Williams Syndrome

What is Williams Syndrome?

Williams syndrome is a rare genetic disorder occurring 1 in approximately 25,000 live births. Dr. J.C.P. Williams first defined the syndrome when he noticed that many children entering his hospital with cardiovascular problems shared other traits in common, particularly facial features and an unusually friendly and social demeanor.

Physical traits include:

  • Hypercalcemia (high blood calcium levels, possibly producing colic-like symptoms)
  • Failure to thrive: slow or stunted growth
  • Delayed development
  • Widely spaced teeth
  • Long philtrum

Neurologic and behavioral traits:

  • Impaired visuospatial abilities with preserved facial processing
  • Impaired problem solving
  • Preserved language abilities
  • Love of music
  • Anxiety Attention deficit
  • Hyperacusis (hypersensitivity to loud noises)
  • Friendly and outgoing

What Causes Williams Syndrome?

Williams syndrome is caused by a small genetic deletion on the long arm of chromosome 7, encompassing approximately 25 genes. Because of this deletion, people with Williams syndrome produce smaller amounts of several important proteins. One of these proteins, elastin, is now known to be responsible for several of the cardiovascular and physical characteristics associated with Williams syndrome. Doctors can now perform tests for the gene that encodes elastin in order to confirm the diagnosis of Williams syndrome.

Ongoing research is determining the identity of other genes that are deleted in Williams syndrome and the structure and function of the proteins for which they encode. Several other genes have recently been described that may further explain how the symptoms of Williams syndrome arise.

Our Studies

The Williams Syndrome Program Project—Bridging Cognition and Gene—links together cognitive functions, their underlying neurobiological bases, and their molecular genetic underpinnings, using Williams Syndrome (WMS) as a model. At CIBSR, we use high-resolution structural and functional MRI neuroimaging to study neural systems in WMS.
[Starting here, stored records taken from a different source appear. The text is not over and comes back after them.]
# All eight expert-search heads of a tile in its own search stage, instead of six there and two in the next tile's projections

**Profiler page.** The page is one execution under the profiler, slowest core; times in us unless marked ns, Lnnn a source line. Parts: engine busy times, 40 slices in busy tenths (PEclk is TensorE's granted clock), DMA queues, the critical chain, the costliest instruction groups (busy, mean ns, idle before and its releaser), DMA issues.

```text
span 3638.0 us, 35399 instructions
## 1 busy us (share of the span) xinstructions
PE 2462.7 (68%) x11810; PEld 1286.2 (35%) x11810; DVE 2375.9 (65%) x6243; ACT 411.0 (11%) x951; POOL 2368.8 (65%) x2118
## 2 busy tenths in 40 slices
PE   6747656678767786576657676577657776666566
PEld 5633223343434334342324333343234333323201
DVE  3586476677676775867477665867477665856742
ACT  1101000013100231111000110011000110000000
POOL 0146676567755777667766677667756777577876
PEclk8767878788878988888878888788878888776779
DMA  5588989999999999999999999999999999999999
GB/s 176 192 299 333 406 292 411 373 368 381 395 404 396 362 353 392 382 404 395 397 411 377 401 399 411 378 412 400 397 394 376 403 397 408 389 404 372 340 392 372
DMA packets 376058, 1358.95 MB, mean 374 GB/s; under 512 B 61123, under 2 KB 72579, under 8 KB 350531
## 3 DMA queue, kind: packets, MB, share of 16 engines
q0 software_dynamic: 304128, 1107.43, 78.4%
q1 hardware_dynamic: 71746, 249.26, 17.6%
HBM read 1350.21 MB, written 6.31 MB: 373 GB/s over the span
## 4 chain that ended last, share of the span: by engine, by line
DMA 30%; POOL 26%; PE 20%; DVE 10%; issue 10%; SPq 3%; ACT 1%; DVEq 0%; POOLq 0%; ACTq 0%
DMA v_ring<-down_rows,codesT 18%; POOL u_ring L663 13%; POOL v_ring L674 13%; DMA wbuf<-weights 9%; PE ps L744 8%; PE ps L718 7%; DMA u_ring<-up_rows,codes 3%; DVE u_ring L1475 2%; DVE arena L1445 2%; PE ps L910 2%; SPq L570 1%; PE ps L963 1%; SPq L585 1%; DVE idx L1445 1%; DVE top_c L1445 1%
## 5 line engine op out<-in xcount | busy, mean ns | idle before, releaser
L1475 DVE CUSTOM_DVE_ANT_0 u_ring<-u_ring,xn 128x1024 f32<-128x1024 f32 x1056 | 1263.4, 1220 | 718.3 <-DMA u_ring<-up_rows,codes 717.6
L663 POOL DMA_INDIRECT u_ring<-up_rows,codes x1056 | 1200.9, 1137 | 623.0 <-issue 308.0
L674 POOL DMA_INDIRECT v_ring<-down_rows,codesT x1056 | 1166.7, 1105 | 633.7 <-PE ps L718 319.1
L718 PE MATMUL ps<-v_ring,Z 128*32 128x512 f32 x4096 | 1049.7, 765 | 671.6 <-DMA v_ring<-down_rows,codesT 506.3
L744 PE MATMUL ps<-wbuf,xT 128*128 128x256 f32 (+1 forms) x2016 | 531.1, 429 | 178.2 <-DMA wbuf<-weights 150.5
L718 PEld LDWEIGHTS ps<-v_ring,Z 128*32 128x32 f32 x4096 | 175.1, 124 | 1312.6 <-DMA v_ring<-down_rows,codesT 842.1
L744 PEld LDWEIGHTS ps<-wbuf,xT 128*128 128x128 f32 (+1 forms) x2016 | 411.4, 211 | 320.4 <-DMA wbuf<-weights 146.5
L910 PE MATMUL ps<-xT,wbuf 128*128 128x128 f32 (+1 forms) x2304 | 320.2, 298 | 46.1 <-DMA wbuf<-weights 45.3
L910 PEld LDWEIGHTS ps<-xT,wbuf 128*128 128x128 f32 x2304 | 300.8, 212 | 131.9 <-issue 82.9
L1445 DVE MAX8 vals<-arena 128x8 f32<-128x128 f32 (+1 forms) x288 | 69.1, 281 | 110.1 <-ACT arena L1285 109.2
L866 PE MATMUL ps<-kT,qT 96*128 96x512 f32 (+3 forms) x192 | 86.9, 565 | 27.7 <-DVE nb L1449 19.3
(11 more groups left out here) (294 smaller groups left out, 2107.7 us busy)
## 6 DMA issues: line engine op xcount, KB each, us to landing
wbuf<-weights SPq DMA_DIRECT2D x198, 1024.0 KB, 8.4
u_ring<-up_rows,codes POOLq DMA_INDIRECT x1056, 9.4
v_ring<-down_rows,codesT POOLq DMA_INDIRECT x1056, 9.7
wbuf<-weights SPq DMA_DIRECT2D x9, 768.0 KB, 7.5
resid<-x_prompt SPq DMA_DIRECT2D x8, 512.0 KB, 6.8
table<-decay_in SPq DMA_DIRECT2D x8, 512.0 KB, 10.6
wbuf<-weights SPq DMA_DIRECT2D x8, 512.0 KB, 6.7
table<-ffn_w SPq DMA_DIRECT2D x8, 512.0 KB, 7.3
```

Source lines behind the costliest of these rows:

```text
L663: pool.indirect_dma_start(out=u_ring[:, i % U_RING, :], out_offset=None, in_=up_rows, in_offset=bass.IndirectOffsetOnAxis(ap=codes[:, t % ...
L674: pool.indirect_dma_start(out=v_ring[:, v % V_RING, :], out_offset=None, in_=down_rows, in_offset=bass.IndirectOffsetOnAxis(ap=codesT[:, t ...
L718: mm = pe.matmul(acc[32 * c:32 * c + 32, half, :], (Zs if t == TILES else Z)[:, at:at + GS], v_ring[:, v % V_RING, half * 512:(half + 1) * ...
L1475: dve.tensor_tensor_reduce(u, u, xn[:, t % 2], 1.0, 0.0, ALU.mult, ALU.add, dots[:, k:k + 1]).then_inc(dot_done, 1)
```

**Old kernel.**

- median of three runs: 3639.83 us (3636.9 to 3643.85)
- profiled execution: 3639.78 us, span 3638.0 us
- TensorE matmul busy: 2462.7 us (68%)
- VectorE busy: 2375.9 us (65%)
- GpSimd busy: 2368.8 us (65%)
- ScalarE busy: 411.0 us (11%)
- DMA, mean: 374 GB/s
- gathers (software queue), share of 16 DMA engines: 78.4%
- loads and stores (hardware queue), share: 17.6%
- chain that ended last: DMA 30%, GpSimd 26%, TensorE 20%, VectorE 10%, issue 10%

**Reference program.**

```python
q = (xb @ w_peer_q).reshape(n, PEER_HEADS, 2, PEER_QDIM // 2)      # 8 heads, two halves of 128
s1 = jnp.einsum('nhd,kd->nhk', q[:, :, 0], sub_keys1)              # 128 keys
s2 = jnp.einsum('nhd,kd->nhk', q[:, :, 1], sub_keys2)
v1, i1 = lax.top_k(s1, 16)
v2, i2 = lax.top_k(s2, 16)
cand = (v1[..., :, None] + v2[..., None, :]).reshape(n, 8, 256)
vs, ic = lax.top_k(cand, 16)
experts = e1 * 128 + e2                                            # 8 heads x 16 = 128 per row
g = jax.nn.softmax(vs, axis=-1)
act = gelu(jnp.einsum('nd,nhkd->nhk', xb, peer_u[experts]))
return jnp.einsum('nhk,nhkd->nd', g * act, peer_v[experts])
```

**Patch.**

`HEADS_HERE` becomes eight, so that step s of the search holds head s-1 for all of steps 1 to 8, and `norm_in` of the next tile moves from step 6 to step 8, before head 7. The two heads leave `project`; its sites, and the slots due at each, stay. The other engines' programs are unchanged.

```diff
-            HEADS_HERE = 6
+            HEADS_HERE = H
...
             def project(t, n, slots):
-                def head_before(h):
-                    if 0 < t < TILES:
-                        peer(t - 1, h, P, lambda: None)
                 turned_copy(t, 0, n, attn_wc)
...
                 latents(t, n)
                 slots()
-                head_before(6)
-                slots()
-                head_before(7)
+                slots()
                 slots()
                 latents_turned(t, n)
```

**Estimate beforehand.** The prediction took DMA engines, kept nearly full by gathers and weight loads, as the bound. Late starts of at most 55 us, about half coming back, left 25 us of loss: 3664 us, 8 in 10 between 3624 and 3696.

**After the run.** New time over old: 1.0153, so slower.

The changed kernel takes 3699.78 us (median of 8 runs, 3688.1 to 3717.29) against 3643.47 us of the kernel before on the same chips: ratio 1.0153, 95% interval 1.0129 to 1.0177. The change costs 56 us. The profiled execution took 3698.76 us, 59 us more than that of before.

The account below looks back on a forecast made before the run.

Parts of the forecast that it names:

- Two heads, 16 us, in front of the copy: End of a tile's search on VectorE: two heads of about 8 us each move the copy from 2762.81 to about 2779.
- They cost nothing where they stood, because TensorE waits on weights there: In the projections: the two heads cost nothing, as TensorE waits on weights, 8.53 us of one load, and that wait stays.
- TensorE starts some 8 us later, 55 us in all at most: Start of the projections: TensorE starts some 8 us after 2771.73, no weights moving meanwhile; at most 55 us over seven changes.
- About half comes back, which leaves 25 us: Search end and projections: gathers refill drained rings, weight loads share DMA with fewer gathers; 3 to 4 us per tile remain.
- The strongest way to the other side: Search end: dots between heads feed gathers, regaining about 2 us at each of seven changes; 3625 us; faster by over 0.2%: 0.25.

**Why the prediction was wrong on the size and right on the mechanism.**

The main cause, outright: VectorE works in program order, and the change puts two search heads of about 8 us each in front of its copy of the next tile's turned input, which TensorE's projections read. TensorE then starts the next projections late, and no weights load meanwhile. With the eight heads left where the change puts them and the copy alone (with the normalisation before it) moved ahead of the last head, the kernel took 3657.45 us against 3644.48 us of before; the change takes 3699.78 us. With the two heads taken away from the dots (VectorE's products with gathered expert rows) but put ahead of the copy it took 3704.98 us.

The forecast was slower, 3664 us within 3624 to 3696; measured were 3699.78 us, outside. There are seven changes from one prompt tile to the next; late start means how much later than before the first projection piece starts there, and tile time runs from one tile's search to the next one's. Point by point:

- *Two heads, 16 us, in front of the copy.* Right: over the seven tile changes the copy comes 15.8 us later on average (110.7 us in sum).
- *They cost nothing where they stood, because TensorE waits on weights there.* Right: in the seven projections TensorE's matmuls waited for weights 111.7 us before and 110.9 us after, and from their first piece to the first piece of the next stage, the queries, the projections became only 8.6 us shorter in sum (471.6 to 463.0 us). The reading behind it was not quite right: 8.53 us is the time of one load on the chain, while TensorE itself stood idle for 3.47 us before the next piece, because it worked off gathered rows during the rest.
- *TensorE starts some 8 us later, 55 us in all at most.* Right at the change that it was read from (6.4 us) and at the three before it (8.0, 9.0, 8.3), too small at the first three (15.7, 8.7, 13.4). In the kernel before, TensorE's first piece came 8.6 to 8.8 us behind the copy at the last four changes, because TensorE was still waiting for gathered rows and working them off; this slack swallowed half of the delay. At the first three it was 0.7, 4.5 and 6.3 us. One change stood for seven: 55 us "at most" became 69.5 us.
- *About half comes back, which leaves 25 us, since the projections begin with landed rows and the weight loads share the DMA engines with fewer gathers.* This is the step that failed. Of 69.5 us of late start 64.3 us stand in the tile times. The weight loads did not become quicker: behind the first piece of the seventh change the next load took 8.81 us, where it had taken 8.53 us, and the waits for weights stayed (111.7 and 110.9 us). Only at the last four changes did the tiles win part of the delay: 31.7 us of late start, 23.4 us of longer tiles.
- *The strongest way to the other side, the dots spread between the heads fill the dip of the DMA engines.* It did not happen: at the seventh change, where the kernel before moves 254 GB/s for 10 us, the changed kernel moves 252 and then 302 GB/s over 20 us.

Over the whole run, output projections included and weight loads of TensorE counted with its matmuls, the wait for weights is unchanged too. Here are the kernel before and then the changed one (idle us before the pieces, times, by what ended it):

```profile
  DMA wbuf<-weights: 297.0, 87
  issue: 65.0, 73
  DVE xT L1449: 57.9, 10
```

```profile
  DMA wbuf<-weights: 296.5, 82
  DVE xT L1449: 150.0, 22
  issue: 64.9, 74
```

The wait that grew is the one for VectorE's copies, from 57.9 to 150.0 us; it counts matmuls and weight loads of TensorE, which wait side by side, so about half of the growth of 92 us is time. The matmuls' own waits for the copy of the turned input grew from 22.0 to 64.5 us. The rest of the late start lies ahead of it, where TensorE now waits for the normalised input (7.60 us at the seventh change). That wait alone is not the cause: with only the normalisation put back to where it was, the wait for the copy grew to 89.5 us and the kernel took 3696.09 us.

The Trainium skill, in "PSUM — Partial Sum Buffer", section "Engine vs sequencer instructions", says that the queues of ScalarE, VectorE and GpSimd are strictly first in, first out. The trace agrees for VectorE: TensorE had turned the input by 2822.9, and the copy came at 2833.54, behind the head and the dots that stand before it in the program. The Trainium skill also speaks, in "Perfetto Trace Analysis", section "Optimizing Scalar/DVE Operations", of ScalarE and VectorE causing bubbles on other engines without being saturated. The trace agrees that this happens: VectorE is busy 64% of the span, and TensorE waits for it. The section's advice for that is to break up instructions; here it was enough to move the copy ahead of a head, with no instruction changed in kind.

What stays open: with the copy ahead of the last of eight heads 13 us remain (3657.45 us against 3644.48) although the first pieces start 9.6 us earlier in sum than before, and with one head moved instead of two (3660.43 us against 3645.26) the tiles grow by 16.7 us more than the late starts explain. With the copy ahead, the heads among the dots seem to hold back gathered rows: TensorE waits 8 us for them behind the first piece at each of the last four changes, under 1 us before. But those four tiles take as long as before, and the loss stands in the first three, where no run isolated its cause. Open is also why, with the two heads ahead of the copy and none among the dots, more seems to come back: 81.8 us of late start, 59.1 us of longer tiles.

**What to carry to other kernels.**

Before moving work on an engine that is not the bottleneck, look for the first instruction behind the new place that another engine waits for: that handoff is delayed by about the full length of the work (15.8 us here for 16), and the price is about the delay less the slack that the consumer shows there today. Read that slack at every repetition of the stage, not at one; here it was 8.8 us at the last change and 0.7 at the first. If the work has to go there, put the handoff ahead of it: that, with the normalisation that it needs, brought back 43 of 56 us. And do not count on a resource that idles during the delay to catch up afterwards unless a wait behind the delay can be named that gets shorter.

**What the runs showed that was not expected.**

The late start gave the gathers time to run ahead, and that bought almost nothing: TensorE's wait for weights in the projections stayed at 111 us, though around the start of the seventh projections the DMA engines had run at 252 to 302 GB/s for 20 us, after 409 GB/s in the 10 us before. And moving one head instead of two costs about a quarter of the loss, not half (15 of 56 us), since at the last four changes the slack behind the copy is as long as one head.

Our recent work has focused on collecting behavioral and neuroimaging data from individuals with WMS throughout development and is designed to produce results that will advance clinical interventions specific to WMS. Studies from our laboratory have elucidated the relationship between brain structure and function and behavioral abnormities in WMS. In particular, we have focused our structural and functional MRI on assessing the neural systems underlying visual and social-cognitive processing as key elements to understanding the neural basis of the unusual behavioral features associated with this disorder.